David Gibson has a post at Commonweal highlighting a story about Roman Catholic Belmont Abbey College breaking ground on a campus pregnancy and aftercare maternity home called “Room at the Inn.”  Fulfilling both its pro-life and social justice missions, building this kind of home sounds like it should be a no-brainer for a Catholic college.  But sadly, we instead find that this is a new idea:

Father Frank Pavone, national director of Priests for Life, who spoke at the groundbreaking ceremony, described the center as “a witness to the entire church about what we need to do as a church.”

The priest also said the center should be a model for the rest of the country. “Every Catholic campus, every parish, every Catholic school, needs to be the place of first resort. When a young woman or a man feels that a new baby in their life is throwing everything out of control, they need to see that the church is the anchor, the place they can go to find help for themselves and their child.”

Indeed.  But isn’t it a scandal that “Room at the Inn”, instead of just being one of many such institutions already in place, is serving as a model?  Though what Pavone says above is true regardless of our country’s abortion policy, we have been dealing with the abortion wars for multiple generations now, and we are just now getting started with this? Perhaps due to the failure of liberal and conservative factions in the Church to work together, or at least with each others’ ideas, we have failed to meet the needs of pregnant women and girls who want to keep their children. Even on Roman Catholic campuses.  It is only anecdotal evidence of course, but I have spent much of my childhood and adult life associated with Catholic education, and I can’t remember ever seeing even a single pregnant student walking the halls or the sidewalks.  Not one.
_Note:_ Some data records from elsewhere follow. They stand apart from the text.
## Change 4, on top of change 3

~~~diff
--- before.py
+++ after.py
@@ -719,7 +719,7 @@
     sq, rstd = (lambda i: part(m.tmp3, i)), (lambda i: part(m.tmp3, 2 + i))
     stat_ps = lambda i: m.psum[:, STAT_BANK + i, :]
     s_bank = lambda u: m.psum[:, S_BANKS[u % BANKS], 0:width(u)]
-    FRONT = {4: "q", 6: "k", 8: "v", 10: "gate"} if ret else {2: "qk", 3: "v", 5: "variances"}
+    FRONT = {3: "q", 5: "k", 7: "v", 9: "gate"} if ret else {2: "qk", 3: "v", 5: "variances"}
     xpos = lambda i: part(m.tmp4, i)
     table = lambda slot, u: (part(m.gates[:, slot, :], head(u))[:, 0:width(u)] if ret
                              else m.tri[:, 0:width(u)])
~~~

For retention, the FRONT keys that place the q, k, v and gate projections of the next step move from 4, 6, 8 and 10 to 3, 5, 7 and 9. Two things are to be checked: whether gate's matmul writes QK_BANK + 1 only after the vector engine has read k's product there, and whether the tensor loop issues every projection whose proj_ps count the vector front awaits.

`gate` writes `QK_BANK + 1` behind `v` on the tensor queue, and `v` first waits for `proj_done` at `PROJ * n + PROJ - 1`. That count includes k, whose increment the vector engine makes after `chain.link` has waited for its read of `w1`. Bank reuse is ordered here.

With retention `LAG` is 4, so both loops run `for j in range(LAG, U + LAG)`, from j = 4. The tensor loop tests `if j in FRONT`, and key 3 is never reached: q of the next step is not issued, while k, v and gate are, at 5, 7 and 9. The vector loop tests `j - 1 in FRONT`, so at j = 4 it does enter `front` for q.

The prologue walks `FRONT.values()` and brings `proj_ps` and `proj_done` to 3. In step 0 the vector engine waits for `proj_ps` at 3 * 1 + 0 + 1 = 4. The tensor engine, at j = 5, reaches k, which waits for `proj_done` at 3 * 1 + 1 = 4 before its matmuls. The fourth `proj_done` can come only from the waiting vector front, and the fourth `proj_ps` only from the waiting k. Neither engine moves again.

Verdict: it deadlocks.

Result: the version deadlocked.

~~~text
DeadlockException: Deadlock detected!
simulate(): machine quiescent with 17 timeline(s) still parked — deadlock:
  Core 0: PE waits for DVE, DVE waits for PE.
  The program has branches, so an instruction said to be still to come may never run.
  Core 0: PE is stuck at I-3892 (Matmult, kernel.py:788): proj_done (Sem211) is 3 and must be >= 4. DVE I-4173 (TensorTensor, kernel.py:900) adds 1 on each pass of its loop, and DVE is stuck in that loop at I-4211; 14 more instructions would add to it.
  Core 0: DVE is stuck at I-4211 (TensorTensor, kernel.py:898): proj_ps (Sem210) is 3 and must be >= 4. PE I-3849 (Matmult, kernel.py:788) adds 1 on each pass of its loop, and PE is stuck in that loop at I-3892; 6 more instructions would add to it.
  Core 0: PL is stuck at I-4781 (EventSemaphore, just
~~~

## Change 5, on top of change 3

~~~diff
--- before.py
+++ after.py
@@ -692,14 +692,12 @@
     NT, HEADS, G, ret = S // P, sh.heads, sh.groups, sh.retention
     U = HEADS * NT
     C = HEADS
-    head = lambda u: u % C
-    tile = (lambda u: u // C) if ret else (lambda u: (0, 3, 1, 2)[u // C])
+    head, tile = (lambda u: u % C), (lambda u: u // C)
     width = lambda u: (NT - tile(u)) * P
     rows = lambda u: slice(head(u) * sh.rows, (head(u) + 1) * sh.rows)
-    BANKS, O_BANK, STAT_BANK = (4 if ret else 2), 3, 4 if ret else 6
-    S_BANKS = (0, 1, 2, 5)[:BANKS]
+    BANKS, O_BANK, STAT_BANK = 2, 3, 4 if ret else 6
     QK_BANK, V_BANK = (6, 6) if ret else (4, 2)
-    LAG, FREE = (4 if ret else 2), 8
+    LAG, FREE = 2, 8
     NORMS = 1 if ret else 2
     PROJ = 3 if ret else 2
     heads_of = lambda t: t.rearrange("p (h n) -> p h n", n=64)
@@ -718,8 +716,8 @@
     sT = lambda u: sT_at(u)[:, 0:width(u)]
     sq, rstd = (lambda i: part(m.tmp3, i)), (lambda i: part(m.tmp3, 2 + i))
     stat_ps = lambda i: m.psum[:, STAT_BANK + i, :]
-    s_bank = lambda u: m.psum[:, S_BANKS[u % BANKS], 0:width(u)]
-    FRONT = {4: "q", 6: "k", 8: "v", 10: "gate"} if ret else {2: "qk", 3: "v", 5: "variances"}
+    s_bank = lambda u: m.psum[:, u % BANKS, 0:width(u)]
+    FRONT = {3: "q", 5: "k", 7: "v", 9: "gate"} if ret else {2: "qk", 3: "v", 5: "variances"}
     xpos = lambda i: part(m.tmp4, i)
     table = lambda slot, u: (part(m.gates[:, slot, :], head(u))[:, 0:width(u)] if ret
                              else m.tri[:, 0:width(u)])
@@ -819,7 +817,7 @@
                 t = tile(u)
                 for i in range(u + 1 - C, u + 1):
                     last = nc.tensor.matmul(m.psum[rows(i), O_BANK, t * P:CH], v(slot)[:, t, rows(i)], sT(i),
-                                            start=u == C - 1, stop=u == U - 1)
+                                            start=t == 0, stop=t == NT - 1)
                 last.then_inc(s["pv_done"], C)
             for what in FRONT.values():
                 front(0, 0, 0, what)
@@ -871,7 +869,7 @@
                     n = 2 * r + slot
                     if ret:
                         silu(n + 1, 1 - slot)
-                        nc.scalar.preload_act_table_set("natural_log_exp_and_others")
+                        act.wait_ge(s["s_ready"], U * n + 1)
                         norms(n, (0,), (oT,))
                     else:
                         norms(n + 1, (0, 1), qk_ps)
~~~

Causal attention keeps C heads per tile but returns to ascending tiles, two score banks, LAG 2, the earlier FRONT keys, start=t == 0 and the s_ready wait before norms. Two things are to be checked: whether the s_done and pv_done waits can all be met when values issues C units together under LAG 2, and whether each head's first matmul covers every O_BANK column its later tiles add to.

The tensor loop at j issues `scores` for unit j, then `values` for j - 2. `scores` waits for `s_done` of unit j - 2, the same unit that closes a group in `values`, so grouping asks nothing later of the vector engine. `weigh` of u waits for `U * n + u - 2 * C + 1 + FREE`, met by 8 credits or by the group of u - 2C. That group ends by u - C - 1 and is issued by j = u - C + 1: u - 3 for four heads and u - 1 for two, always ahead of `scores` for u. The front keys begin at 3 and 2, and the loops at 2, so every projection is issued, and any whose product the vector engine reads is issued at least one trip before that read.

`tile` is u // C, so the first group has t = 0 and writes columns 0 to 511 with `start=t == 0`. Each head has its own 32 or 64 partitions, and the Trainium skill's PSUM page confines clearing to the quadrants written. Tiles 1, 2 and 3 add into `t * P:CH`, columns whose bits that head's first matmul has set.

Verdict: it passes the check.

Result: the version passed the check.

I can hardly think of a better initiative than “Room at the Inn.”  It is the Church at its best, ministering to the vulnerable wherever we find them–prenatal or postnatal–and in ways which do not conform to late-20th century political categories.   But it is perhaps evidence of just how beholden we have been to such categories that Pavone must speak of the Inn as a new idea.

But it’s a start. And with something as important as this, better late than never.